Unfortunately, in order to allow Reich his say, Wilson places him in that most obvious of theatrical locations, a courtroom in hell. Here he must defend his allegedly insane ideas against a bevy of madmen. Prosecuting Reich are the Marquis de Sade and Luitpold von Sacher- Masoch, portrayed here as circus comedians. A wide array of witnesses includes a punk rock group called the American Medical Association, who deliver their diagnoses of Reich’s insanity in aggressive, grating song. Lording over the proceedings is a white-faced circus ringmaster who insists that for Reich to exonerate himself he must prove everyone else–the court, society at large, the jury, us–insane.

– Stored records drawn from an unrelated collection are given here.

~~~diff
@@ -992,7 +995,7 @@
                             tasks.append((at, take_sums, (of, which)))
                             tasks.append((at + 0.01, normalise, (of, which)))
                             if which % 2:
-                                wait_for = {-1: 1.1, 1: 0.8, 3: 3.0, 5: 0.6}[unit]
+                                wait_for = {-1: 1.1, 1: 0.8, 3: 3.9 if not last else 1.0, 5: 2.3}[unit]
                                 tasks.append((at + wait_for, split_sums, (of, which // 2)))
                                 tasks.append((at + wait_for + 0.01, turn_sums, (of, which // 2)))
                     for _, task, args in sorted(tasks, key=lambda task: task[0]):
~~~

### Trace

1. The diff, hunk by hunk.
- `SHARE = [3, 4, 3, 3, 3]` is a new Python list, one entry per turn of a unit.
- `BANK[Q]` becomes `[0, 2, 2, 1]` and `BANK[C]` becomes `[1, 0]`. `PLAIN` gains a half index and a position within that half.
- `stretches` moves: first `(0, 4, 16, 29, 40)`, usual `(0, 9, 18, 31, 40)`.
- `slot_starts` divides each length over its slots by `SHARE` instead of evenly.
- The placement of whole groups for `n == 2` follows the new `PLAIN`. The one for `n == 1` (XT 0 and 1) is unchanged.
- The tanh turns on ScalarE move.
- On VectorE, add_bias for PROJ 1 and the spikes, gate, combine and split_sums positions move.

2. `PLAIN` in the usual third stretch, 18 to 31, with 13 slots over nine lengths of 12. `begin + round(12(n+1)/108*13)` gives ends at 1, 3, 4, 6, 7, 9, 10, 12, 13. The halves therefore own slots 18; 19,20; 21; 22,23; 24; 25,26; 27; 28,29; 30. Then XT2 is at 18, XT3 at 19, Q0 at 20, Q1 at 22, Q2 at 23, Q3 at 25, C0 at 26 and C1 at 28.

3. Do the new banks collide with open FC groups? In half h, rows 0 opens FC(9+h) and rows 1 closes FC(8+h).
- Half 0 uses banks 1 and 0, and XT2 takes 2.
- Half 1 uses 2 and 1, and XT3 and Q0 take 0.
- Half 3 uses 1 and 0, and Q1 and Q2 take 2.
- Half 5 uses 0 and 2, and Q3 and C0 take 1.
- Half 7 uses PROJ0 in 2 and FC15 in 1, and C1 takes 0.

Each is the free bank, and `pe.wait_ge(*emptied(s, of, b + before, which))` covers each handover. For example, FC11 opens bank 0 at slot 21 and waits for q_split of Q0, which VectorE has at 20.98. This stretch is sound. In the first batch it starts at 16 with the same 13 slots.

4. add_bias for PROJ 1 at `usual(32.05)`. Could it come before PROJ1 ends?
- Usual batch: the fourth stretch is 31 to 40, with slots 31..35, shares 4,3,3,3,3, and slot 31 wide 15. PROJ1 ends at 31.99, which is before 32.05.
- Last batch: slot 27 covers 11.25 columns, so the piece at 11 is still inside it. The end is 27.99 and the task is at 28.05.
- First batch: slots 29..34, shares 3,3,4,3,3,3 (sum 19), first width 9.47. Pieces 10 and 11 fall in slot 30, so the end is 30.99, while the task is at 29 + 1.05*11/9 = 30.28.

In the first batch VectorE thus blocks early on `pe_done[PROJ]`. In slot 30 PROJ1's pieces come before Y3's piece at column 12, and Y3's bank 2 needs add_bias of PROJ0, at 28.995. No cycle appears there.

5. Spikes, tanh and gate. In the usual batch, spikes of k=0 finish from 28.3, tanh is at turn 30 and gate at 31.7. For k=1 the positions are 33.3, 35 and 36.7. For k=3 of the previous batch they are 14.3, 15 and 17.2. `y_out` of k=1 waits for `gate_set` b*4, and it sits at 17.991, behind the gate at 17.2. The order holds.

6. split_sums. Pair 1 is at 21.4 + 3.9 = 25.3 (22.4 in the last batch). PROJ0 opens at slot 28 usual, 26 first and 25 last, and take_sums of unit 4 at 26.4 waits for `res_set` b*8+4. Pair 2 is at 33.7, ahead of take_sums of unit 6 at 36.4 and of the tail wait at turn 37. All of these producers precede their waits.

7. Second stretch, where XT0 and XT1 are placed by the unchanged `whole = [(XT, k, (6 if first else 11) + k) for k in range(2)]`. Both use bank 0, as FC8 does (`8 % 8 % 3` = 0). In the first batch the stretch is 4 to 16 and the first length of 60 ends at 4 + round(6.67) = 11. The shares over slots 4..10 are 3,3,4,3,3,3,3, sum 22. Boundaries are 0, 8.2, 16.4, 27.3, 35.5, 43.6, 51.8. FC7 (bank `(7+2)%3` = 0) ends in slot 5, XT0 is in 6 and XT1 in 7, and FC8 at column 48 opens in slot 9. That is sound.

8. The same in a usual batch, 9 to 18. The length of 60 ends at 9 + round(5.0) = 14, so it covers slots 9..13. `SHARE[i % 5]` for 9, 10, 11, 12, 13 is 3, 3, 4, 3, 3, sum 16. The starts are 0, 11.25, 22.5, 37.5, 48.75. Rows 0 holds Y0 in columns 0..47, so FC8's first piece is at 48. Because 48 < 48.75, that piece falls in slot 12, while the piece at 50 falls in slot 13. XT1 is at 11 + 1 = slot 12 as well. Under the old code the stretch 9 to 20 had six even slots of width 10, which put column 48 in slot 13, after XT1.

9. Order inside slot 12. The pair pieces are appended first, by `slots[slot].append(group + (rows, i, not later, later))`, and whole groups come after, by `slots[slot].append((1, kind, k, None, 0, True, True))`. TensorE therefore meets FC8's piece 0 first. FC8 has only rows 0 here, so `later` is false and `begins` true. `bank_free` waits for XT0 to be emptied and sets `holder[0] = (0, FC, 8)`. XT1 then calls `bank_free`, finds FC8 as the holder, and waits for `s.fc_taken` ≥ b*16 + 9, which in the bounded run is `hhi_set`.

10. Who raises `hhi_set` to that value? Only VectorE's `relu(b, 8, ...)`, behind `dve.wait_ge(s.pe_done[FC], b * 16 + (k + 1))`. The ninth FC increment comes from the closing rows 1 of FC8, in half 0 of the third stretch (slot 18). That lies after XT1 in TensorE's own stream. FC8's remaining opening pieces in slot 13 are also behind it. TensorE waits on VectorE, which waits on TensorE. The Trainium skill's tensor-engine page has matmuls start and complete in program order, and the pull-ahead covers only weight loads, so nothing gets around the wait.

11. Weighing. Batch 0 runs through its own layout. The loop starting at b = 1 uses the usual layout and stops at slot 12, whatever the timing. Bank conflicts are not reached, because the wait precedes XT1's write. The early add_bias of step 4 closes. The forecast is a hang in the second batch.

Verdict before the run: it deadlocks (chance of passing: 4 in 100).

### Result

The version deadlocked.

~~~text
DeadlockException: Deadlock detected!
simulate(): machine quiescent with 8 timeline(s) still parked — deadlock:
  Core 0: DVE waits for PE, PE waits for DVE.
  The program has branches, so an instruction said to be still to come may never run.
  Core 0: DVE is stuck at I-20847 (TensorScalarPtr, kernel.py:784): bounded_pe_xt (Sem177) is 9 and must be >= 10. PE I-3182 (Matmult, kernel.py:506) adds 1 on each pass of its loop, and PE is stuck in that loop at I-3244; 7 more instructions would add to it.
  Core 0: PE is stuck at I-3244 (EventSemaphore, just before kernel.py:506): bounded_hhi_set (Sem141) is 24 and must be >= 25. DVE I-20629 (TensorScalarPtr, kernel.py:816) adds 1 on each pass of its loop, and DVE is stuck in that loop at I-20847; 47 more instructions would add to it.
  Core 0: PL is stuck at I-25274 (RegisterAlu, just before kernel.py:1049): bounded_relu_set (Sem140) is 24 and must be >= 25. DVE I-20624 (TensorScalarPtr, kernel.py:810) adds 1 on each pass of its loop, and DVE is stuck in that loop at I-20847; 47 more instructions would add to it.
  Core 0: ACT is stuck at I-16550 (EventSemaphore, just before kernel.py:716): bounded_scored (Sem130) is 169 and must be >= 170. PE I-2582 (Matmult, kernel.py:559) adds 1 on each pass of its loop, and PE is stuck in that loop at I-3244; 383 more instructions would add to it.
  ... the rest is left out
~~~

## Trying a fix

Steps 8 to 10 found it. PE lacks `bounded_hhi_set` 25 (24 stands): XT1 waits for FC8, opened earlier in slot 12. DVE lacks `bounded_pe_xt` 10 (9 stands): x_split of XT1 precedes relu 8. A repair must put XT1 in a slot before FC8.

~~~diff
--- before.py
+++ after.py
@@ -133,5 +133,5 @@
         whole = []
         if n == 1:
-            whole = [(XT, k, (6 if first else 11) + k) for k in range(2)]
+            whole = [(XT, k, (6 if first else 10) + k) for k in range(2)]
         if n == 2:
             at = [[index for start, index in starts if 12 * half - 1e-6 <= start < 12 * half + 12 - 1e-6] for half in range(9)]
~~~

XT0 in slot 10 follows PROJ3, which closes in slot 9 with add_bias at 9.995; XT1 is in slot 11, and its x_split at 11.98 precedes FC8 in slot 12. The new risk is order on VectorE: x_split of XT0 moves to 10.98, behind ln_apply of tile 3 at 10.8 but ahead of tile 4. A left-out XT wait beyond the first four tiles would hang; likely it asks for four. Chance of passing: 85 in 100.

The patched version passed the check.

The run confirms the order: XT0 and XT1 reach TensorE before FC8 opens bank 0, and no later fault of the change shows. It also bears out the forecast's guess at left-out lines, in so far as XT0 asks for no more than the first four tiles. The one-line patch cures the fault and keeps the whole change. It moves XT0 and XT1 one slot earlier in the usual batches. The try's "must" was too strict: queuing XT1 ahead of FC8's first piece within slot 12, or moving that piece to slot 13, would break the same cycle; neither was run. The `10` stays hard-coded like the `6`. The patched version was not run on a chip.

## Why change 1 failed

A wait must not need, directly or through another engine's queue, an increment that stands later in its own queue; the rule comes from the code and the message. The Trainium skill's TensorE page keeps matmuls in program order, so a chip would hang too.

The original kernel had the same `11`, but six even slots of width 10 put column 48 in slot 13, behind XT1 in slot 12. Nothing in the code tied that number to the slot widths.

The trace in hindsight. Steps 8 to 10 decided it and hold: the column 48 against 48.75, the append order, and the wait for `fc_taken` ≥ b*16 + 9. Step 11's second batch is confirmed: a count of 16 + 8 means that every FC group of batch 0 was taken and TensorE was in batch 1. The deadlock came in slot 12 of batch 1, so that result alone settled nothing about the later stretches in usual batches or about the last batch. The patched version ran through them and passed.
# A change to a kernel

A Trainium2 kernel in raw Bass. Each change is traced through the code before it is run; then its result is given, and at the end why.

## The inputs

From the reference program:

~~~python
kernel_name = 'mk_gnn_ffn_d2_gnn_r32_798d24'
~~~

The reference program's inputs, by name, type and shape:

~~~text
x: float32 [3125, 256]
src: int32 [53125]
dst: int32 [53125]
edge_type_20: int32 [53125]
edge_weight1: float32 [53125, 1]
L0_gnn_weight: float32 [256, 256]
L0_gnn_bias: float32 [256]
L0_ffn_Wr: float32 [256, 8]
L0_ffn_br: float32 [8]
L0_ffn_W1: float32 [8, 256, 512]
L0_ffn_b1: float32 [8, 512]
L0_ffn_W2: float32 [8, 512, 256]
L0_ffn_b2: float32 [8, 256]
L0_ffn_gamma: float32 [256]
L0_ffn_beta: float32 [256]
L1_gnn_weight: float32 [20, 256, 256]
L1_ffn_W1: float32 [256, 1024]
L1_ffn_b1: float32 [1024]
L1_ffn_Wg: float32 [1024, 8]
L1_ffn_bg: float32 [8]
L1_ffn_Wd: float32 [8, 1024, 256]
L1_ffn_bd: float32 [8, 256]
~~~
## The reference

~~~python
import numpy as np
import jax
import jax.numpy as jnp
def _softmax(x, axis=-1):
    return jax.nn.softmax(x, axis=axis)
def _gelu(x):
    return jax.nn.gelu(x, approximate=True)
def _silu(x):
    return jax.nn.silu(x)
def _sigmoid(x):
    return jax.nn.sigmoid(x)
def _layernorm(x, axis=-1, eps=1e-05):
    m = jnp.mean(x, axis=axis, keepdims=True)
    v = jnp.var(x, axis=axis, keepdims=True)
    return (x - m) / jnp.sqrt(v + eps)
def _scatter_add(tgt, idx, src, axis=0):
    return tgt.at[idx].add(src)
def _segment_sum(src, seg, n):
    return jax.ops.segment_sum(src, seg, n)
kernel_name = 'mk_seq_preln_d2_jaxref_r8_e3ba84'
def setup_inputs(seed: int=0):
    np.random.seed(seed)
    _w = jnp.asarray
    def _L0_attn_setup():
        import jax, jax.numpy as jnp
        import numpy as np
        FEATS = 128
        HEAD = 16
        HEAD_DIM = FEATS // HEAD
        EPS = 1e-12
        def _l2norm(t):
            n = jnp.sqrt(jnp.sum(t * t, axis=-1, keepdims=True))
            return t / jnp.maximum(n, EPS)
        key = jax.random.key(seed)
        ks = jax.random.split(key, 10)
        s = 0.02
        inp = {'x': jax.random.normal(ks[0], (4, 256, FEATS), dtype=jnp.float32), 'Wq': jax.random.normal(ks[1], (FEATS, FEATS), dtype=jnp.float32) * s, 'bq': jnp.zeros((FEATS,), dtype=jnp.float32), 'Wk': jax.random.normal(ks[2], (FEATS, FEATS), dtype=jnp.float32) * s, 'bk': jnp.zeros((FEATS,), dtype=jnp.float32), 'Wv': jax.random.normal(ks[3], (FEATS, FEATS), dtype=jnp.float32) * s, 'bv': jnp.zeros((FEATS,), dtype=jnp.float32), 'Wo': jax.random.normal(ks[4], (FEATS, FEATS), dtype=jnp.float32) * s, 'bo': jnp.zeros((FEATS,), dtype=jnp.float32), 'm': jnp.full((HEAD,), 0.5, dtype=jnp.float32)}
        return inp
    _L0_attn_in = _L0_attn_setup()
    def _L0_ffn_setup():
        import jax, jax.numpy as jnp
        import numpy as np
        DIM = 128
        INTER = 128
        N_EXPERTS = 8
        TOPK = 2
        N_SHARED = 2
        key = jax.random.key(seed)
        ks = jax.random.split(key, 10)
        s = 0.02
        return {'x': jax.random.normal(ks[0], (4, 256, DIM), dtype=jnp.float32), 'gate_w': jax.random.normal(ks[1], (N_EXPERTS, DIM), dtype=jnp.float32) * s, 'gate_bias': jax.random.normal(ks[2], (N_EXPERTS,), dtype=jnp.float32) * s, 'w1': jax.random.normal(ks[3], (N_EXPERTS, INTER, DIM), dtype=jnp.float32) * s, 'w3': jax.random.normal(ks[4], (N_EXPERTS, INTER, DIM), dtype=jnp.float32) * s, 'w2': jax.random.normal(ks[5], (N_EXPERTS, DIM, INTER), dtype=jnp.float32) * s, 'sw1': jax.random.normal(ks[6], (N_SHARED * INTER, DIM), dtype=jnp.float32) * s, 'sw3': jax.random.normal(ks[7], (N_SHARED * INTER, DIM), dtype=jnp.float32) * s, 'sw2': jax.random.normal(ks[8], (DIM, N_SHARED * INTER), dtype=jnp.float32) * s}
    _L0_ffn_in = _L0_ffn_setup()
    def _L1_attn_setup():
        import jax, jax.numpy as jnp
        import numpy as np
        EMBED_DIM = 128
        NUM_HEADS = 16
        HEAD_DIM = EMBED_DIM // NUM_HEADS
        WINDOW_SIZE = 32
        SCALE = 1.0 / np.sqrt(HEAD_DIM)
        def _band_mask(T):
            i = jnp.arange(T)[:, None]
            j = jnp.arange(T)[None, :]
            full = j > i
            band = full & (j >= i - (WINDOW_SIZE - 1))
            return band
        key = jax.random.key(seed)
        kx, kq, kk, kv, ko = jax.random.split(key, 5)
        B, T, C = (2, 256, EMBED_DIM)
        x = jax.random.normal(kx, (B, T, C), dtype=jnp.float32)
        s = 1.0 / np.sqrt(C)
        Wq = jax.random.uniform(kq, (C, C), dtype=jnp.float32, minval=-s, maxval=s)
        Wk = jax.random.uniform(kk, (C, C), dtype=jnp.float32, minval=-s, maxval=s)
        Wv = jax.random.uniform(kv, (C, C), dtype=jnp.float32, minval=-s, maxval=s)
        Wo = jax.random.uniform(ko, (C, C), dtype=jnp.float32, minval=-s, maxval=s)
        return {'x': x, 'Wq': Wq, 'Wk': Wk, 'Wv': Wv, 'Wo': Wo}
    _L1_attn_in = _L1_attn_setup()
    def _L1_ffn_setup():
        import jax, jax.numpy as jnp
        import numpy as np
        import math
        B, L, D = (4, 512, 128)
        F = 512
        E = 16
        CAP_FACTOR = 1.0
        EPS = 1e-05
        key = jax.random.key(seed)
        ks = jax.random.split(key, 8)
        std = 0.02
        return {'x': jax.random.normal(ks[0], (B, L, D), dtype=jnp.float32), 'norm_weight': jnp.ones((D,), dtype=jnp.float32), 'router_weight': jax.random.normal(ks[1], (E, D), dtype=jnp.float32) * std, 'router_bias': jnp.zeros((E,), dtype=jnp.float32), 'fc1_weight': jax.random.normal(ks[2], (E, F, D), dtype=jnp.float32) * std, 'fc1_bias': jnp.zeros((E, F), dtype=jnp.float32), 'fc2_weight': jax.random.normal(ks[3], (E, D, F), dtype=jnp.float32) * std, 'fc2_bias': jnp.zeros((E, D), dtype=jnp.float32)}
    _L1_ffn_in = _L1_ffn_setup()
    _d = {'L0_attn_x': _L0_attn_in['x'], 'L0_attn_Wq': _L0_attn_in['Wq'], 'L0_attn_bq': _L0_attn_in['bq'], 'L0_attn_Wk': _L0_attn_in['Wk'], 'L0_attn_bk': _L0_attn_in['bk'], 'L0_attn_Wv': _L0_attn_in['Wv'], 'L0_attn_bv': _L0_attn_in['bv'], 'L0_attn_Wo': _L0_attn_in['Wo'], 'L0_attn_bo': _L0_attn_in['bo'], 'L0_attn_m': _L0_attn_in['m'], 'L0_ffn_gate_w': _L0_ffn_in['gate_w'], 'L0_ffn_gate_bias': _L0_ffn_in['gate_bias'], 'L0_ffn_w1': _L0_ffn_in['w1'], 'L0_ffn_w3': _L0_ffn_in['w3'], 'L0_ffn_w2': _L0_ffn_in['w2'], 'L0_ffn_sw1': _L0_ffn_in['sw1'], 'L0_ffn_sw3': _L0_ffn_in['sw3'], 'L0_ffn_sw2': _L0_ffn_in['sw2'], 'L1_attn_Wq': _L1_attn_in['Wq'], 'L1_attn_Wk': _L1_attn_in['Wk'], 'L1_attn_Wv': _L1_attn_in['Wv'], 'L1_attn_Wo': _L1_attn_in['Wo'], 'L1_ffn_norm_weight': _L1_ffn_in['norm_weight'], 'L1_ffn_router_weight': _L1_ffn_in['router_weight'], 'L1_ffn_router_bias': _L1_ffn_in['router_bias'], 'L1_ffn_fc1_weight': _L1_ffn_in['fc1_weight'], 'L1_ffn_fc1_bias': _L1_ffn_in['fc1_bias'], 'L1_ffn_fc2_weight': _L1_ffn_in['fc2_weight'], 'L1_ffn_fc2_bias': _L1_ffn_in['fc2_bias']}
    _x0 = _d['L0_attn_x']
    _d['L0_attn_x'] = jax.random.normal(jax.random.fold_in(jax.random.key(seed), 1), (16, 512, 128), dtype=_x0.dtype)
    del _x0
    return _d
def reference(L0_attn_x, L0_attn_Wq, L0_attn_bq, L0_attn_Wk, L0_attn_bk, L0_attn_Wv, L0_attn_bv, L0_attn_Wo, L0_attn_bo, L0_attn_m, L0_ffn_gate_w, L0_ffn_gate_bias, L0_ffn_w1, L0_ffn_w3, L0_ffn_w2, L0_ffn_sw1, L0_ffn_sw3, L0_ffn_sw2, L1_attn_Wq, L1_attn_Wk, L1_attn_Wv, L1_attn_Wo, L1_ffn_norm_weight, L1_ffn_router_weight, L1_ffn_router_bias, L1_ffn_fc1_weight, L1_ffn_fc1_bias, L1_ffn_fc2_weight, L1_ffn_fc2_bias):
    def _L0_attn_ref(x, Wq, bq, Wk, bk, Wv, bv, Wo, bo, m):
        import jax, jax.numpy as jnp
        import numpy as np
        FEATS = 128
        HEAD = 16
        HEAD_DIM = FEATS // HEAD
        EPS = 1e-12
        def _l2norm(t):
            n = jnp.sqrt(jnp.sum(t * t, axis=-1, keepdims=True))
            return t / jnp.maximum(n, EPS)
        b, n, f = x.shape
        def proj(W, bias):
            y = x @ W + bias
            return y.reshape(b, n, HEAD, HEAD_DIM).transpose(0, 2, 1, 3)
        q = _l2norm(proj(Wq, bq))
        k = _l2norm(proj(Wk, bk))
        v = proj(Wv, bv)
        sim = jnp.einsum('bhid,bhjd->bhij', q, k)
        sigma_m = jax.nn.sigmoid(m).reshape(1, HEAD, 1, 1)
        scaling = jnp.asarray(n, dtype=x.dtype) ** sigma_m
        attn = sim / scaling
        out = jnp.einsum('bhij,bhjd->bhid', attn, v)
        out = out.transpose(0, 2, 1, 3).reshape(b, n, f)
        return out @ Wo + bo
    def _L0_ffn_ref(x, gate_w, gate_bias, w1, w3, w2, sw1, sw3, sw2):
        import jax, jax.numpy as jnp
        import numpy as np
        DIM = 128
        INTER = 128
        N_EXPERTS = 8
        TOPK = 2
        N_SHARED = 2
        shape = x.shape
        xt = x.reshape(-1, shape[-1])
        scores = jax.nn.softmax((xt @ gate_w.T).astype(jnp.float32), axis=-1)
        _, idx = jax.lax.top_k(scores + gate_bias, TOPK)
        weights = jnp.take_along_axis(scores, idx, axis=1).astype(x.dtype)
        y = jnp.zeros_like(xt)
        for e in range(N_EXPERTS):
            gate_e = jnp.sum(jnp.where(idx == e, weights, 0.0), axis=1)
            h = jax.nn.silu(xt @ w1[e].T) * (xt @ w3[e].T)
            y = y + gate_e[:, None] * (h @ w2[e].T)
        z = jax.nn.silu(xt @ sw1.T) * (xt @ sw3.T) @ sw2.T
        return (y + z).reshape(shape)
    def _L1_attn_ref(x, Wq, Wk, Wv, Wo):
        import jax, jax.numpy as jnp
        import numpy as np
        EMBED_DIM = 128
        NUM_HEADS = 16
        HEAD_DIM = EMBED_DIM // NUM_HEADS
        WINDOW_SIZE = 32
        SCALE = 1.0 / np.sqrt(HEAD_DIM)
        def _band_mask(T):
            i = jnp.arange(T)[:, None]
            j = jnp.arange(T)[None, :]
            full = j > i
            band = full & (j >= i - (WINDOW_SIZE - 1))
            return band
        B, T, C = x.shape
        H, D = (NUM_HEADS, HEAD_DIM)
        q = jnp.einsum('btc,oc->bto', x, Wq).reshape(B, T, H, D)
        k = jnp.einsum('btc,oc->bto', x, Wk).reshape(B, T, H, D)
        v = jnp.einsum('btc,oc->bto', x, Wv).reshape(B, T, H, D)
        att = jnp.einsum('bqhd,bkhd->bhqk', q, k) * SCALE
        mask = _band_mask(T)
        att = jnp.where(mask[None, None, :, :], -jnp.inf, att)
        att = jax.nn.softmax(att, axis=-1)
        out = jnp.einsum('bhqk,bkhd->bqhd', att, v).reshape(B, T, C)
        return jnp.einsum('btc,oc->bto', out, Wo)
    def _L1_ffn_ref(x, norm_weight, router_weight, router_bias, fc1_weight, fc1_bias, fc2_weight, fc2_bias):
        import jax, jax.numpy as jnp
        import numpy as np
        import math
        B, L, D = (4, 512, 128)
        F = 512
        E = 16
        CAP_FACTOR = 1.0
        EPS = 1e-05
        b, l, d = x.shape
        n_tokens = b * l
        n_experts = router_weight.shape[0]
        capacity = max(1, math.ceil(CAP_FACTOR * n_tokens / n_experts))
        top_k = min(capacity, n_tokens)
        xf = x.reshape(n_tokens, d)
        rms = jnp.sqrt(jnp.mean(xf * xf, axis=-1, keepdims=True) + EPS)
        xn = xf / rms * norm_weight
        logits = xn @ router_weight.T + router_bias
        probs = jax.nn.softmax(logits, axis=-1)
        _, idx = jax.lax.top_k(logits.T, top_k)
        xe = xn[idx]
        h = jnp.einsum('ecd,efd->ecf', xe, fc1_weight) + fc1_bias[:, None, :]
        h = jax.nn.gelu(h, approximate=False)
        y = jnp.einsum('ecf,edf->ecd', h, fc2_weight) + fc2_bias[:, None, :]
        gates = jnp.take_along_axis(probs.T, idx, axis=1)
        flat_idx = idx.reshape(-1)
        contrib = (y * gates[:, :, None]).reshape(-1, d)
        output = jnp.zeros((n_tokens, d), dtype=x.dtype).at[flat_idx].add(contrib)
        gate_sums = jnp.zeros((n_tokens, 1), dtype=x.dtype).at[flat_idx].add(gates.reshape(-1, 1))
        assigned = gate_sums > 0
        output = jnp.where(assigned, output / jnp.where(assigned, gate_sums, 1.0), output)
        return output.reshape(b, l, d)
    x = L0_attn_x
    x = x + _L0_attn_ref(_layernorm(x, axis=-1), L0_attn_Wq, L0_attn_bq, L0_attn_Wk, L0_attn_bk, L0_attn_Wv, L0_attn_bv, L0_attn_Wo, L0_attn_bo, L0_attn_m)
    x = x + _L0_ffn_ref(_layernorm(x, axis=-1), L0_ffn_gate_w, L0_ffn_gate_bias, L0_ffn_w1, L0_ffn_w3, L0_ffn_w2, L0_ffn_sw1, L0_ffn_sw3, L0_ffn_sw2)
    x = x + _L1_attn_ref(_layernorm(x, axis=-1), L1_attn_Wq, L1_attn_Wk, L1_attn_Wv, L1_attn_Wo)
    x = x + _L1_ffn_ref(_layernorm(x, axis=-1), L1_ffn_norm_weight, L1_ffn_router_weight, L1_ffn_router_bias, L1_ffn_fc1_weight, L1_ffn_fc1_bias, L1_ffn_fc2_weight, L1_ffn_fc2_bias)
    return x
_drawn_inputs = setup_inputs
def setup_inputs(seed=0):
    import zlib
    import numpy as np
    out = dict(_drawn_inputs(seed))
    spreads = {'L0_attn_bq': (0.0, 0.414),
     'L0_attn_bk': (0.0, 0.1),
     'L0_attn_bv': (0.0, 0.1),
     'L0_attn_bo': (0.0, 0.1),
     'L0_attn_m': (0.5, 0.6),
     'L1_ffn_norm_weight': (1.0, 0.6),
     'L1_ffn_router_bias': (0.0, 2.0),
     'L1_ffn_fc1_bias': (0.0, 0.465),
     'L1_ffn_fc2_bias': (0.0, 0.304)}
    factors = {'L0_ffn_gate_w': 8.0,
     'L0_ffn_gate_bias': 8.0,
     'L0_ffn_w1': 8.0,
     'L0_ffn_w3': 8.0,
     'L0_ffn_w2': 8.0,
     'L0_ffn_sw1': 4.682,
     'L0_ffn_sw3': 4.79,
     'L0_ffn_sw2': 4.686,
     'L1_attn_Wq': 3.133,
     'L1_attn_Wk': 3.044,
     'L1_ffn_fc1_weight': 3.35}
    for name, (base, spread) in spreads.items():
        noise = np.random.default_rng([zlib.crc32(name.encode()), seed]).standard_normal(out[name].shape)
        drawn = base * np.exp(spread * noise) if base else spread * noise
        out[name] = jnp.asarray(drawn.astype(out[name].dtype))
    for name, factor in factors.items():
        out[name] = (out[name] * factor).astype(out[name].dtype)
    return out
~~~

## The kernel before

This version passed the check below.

All the speechifying seriously detracts from some beautifully coordinated ensemble acting under the direction of the rapidly maturing Charles Harper, who creates as polished a vision of anarchy as one can imagine. Particularly delectable are Karen Hough’s hilariously bad-ass take on the Marquis de Sade and Rob Kimmel’s commandingly evil, oily ringmaster. They help to spin the swirling eddy of ideas at the heart of Wilson’s script into motion, but the mental dizziness we experience by the play’s end does not come from any rush of new ideas. After the show I overheard someone at the store next door, program in hand, ask: “Got any Tylenol?”